My current theory is that on GPU accelerated content (even on desktop) the reverse is true. You want to avoid CPU/system RAM to GPU/video RAM updates as much as possible – which means avoiding BitmapData updates which cause the player to upload a new texture to the GPU VRAM with every update. Because I don’t have access to the internals of the Flash Player architecture, I can’t be sure, but I think the bottle neck comes from clogging up the lanes between the CPU and GPU, and all stressing all three areas of the rendering pipeline (CPU, GPU and the bus) as they juggle around objects in memory. The key observation this conclusion is based on is the large performance impact addChild and removeChild has on the framerate. So I relentlessly avoid that in my iPhone Flash development – I precache everything, and don’t mess with the display list. This is also one reason why filters (which operate on a BitmapData representation of the DisplayObject you apply them to) are not recommended on mobile content.

Anyway, hopefully I can turn this into a full app for iPhone in a reasonable timeframe. 🙂

Frash shows Flash on iPhone can be Great (with Screenshots)

Warning: RANT ahead

Steve Jobs is full of crap.
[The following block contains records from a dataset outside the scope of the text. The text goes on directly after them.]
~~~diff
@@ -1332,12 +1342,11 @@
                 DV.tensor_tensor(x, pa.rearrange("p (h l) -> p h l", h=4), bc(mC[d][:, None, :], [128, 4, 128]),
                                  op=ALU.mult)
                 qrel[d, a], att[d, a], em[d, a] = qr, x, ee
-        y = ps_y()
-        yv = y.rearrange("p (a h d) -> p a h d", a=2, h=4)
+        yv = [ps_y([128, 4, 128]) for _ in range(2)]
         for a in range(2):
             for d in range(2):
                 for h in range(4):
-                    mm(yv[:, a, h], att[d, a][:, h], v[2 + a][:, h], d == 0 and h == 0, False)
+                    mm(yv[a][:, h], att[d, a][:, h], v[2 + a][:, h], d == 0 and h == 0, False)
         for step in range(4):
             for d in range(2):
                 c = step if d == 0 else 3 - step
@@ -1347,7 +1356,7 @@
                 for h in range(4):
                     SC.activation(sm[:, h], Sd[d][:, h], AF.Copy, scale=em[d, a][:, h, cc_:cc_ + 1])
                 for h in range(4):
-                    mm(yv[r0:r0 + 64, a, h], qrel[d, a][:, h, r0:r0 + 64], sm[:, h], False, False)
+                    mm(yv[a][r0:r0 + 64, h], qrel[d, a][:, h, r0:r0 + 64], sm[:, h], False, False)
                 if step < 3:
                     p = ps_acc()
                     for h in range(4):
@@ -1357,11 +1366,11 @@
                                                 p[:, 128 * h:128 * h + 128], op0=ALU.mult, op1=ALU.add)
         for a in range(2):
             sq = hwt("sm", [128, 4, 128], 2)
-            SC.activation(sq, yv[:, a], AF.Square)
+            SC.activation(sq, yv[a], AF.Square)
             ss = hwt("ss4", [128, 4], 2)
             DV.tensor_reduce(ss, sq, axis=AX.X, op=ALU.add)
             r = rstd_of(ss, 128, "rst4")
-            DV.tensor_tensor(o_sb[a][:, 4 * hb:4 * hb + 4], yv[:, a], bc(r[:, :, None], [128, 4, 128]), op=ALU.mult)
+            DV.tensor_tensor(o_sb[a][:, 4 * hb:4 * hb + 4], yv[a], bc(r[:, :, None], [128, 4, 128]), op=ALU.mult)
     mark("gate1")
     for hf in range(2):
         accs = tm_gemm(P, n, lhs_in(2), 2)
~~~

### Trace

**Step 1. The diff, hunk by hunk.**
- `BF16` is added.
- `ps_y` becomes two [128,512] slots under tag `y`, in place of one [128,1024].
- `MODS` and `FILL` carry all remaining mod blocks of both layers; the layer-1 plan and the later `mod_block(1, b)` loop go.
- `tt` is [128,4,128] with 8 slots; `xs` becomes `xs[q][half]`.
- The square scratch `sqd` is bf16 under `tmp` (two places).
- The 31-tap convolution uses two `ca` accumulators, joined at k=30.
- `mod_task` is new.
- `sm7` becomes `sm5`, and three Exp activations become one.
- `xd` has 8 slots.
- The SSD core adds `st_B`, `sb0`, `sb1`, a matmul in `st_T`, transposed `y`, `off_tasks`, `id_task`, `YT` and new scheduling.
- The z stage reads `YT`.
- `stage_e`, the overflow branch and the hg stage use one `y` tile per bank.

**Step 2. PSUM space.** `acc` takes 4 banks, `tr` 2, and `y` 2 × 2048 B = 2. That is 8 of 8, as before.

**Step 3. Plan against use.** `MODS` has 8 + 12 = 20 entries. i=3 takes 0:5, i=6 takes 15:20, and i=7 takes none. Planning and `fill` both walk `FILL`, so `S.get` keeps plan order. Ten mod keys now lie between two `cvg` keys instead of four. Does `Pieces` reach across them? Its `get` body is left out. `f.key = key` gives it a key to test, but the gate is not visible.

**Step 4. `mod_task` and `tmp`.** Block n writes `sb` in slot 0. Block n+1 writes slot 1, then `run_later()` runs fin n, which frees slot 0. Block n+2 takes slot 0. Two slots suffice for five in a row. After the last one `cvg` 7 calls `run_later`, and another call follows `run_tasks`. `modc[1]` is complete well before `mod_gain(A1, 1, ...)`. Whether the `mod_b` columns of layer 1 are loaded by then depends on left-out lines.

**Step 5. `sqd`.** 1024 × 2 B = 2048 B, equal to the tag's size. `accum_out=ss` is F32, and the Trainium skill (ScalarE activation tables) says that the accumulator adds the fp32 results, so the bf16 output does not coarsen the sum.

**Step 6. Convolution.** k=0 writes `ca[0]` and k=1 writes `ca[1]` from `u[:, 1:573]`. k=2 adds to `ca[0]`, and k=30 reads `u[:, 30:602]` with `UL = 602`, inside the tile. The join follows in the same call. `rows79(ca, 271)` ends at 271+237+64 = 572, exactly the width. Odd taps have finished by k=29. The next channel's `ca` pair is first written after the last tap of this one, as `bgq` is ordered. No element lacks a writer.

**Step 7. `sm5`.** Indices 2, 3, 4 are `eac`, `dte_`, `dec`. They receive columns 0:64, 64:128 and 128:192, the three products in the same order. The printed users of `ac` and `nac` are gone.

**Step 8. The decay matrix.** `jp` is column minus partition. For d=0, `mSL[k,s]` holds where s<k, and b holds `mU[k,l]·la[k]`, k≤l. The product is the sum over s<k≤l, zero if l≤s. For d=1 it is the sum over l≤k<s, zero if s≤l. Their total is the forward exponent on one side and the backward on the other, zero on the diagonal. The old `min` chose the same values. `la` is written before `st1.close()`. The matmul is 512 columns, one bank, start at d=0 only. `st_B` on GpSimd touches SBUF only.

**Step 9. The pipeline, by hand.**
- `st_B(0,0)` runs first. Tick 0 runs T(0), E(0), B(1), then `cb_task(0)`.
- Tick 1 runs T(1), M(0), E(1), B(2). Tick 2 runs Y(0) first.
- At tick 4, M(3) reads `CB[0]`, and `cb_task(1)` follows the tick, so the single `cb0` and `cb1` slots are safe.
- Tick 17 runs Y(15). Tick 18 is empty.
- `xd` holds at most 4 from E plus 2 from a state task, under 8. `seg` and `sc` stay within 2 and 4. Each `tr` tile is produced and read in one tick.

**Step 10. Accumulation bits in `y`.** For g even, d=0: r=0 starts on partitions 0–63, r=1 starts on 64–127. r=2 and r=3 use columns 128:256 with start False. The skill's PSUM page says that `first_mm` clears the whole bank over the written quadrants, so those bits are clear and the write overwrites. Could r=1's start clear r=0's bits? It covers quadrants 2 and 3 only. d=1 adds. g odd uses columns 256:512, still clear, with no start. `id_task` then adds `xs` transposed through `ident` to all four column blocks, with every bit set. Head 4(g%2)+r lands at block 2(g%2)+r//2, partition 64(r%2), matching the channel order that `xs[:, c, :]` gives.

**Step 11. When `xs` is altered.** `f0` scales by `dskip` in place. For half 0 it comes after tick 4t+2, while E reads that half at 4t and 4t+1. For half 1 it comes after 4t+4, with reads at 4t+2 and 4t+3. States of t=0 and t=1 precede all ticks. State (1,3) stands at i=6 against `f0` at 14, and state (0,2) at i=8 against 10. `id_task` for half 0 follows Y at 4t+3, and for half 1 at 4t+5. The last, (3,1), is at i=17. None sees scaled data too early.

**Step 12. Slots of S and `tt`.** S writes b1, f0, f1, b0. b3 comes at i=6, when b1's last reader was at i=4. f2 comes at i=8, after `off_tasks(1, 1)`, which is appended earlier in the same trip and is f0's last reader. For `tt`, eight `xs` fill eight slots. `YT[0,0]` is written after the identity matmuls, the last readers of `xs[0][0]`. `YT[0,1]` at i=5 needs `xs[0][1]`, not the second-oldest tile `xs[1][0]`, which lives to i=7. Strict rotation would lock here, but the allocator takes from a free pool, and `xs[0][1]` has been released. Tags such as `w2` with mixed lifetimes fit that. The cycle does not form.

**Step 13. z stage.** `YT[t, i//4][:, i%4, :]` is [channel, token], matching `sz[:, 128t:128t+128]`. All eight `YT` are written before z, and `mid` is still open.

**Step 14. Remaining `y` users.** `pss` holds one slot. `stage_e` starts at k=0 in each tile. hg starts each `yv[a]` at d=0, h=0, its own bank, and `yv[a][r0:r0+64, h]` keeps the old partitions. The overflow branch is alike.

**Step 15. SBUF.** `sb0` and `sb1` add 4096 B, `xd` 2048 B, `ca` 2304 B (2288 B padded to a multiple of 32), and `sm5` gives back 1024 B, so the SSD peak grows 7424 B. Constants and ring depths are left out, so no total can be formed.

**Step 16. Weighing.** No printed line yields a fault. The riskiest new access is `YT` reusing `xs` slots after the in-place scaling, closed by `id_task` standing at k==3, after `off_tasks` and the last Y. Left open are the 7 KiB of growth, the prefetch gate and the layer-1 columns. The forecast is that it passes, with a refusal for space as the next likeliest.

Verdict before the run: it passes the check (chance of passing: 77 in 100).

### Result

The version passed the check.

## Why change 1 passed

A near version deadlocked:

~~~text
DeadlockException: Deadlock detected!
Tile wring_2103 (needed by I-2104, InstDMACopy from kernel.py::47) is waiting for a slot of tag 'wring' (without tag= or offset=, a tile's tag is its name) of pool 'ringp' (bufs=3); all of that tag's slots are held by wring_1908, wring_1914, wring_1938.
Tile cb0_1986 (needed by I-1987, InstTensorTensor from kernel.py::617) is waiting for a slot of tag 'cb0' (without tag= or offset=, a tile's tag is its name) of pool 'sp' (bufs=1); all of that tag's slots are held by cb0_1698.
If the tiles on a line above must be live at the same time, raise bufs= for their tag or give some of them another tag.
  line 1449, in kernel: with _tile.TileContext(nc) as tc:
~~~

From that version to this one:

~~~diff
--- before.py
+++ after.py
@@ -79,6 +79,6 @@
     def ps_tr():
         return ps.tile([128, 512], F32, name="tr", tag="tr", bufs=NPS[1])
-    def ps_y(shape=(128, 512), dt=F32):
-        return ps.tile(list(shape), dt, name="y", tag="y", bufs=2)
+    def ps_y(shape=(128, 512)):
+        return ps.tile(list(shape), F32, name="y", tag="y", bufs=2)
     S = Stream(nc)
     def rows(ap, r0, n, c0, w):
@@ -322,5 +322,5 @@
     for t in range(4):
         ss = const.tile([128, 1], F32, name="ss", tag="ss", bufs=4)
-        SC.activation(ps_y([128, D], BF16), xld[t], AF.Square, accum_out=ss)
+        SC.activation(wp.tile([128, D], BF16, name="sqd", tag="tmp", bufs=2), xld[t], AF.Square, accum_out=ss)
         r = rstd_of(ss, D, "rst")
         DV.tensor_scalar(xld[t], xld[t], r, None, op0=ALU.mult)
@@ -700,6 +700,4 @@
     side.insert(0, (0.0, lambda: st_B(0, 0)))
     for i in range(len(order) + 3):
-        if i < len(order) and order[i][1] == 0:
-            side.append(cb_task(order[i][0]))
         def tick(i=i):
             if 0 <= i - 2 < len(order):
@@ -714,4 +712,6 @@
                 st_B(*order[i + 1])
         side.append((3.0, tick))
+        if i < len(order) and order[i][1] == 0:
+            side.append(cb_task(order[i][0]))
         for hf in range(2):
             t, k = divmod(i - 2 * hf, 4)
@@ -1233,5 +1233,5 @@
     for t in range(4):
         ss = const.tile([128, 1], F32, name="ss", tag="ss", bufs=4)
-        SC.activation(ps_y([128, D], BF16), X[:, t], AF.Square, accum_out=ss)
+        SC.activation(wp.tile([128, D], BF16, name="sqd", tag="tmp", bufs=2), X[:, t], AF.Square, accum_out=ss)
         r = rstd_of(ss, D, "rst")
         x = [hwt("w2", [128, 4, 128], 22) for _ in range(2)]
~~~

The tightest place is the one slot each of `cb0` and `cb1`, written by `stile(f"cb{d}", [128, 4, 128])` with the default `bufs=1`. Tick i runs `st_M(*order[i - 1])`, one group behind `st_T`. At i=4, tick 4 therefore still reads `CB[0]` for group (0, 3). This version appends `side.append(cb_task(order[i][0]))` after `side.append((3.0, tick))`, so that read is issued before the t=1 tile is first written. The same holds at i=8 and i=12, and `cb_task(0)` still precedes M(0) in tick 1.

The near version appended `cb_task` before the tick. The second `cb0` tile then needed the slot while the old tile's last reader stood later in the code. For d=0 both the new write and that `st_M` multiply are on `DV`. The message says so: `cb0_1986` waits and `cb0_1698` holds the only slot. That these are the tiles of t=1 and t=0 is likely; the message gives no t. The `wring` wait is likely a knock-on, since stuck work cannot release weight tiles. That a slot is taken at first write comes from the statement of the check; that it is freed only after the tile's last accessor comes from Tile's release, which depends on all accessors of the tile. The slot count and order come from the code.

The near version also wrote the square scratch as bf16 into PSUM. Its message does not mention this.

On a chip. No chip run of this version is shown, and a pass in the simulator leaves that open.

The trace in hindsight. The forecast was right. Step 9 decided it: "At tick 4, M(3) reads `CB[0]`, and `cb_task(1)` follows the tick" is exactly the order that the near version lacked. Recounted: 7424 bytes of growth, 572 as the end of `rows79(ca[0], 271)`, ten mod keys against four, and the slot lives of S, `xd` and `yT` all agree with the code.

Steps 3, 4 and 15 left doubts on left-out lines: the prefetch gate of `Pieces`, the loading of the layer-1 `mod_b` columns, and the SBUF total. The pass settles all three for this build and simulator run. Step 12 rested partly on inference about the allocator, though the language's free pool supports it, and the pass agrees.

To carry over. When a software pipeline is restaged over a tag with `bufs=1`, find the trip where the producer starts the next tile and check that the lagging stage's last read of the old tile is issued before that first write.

I could actually understand and respect a straightforward admission that the Flash Platform is a threat to Apple’s iOS business model – which is the real reason Jobs won’t let Flash on the iPhone and iPad. That’s not even a very good reason – the App Store has many compelling features on it’s own, even if Flash is in the browser, not the least of which is the easy to understand path to monitization. Performance is another issue – Flash is fast enough, faster than JS/Canvas by quite a bit, but it’s still not as fast as a native app and all it’s OpenGL goodness (among all the other great Apple APIs). Keeping Flash off iPhone (and especially CS5 iPhone apps) has nothing to do with performance, or compatibility. That’s just bunk! And nobody likes a liar.

/rant

Here are some screenshots to show how well many sites I’ve been involved with work in Flash on the iPhone (3GS using jailbreak and Frash).

adcSTUDIO's home page — adcSTUDIO’s Home Page

adcSTUDIO's about us section — adcSTUDIO’s About Us Screen

Terminal Design (before activating Frash)

Terminal Design's Home Page (with Flash) — Terminal Design’s Home Page (with Flash)

A quit note on the technology: this is using Frash, which is a hack (a wrapper or compatibility layer) to get the Android version of Flash Player 10.1 running inside of iOS – it has not been optimized (or even completed at this point) to run well on iOS yet, and probably will never run as well as it can on Android. A recent test app I’ve been playing with runs 50% faster on a Droid Eris, vs. the iPhone 3GS – the Eris is slower hardware, running Android 2.1. It’s also crashy, and is missing features like streaming movie support (it does work with videos embedded in a swf) – and touch events are not quite as streamlined as they are on a real Android device (hover works better on Android for example, and hot spots are easier to hit). It’s also got all the quirks of the Wii and desktop Flash Player’s “noscale” feature (on Android there is a workaround that solves this, not implemented in Frash yet).

I just like to point that out, because some users are judging the viability of Flash on iOS/iPhone/iPad based on this hack (which is current at version 0.02), which is beyond silly.

For anyone interested, I followed these instructions to install it on my iPhone. Note: this uses SSH and dpkg to install. If you don’t know how to reverse that, you may want to find an apt repo and use Cydia to grab this, so you can uninstall Frash when you are done playing, as it can be quite unstable.